Step 2: implement your passport
Our passport is pretty simple: it’s an enumeration of states, and something which holds tuples of states and timestamps.
public enum State {
EXTRACT,
TRANSFORM,
LOAD,
CHECK_IF_COMPLETE,
COMPLETE,
RECUR,
EXTRACT_ERROR,
EXTRACT_TIMEOUT,
LOAD_ERROR,
LOAD_TIMEOUT,
MALFORMED_DATA,
TRANSFORM_ERROR
}
public static final EnumSet<State> ERROR_STATES =
EnumSet.of(
EXTRACT_ERROR,
EXTRACT_TIMEOUT,
LOAD_ERROR,
LOAD_TIMEOUT,
MALFORMED_DATA,
TRANSFORM_ERROR);
public static final class Stamp {
public final long timestamp;
public final State state;
public Stamp(final long timestamp, final State state) {
this.timestamp = timestamp;
this.state = state;
}
public Stamp(final State state) {
this(System.nanoTime(), state);
}
}
Notice that we’re both defining the full set of states, and then creating a separate EnumSet which calls out the errors. This will be used in later steps.

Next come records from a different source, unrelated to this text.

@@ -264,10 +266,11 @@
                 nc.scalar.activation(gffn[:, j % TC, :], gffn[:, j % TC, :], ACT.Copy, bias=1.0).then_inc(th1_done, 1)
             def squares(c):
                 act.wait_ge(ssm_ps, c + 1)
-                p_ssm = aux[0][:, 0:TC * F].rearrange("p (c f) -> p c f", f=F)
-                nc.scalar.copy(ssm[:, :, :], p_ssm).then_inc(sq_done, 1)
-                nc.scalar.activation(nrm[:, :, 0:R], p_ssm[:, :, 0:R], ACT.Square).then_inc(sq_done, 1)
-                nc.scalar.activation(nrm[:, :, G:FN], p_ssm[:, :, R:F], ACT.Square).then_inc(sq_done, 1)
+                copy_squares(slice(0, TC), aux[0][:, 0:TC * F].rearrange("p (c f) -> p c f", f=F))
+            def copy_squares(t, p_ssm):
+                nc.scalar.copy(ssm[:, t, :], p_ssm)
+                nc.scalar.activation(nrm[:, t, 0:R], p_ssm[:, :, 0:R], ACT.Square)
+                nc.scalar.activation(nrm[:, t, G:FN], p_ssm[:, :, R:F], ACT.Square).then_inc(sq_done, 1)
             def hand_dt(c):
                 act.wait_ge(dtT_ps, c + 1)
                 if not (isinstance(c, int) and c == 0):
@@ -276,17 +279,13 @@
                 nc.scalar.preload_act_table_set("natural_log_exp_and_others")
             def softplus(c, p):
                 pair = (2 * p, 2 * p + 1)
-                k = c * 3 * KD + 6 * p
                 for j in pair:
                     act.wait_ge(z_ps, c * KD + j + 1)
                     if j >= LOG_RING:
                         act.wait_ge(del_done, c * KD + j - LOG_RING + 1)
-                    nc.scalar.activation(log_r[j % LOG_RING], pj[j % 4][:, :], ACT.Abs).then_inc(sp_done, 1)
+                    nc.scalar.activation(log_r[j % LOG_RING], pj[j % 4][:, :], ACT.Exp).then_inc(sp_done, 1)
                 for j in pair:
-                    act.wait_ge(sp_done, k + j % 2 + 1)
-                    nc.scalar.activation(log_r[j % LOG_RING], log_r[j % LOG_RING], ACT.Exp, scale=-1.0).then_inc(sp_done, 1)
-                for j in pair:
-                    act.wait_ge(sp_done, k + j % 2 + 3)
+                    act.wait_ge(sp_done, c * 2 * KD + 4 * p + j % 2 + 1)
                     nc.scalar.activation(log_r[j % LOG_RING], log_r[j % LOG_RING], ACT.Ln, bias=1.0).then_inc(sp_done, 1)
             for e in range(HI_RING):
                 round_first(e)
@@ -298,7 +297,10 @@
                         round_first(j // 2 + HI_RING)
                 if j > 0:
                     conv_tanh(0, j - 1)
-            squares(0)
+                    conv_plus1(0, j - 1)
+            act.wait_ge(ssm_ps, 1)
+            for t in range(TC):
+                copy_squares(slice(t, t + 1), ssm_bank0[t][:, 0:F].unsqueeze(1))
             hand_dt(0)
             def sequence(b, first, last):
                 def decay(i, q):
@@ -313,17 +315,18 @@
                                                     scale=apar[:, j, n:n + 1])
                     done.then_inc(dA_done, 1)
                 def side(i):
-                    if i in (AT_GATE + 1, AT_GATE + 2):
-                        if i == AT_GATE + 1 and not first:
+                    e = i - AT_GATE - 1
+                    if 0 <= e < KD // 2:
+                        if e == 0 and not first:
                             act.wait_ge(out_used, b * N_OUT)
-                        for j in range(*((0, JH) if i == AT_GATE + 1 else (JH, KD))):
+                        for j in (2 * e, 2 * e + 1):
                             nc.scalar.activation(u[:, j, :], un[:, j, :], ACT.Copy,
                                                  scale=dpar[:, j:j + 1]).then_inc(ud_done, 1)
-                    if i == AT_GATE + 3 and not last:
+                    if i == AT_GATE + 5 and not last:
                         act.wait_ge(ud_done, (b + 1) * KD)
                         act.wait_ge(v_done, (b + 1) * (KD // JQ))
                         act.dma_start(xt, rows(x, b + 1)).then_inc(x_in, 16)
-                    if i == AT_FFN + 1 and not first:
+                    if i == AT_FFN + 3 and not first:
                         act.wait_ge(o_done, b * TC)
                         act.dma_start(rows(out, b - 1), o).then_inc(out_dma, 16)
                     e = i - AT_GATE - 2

Step 3: update your passport
In our business logic, we need to make sure we “stamp” our passport with the appropriate state at the appropriate time.
Step 4: generate your metrics
Once we’ve reached the COMPLETE state, we can generate complete metrics for our ETL job. We may not care overly much about the performance of this step, since our example is a batch job, but it is at least possible to do this in a single pass over our stamps:
long extractStart, transformStart, loadStart;
for (Stamp s : stamps) {
if (ERROR_STATES.contains(s.state)) {
incrementErrorMetric(s.state.name());
}
switch (s.state) {
case EXTRACT:
extractStart = s.timestamp;
break;
case TRANSFORM:
updateHistogram("extract", s.timestamp - extractStart);
transformStart = s.timestamp;
break;
case LOAD:
updateHistogram("transform", s.timestamp - transformStart);
loadStart = s.timestamp;
break;
case CHECK_IF_COMPLETE:
updateHistogram("load", s.timestamp - loadStart);
break;
}
}
This is a relatively simple set of metrics, but it captures the time spent on each portion of our job, over each batch, and all the errors we encountered. If we were feeling more ambitious, we could count the number of retries for our extract and load phases, or the number of batches which were malformed, and so on. Each of these new metrics would add no additional complexity to our codebase, outside of this one function.
Step 5: save your passports
Your stamps can be used to generate dashboard-style metrics, as shown above, but they also can be logged as a single statement, giving us a complete, concise narrative for how the task was performed. This can be significantly simpler to understand than a large number of separate statements describing each individual step. The benefits of this approach are amplified when many such tasks are being performed concurrently, and all the logging statements are interleaved.
We’ve found passports to be a simple, powerful approach to building transparent systems without adding much complexity. Hopefully this provides enough of a roadmap that you can try it out for yourself.
This post was originally on the Fitbit engineering blog, which has since been taken down post-acquisition.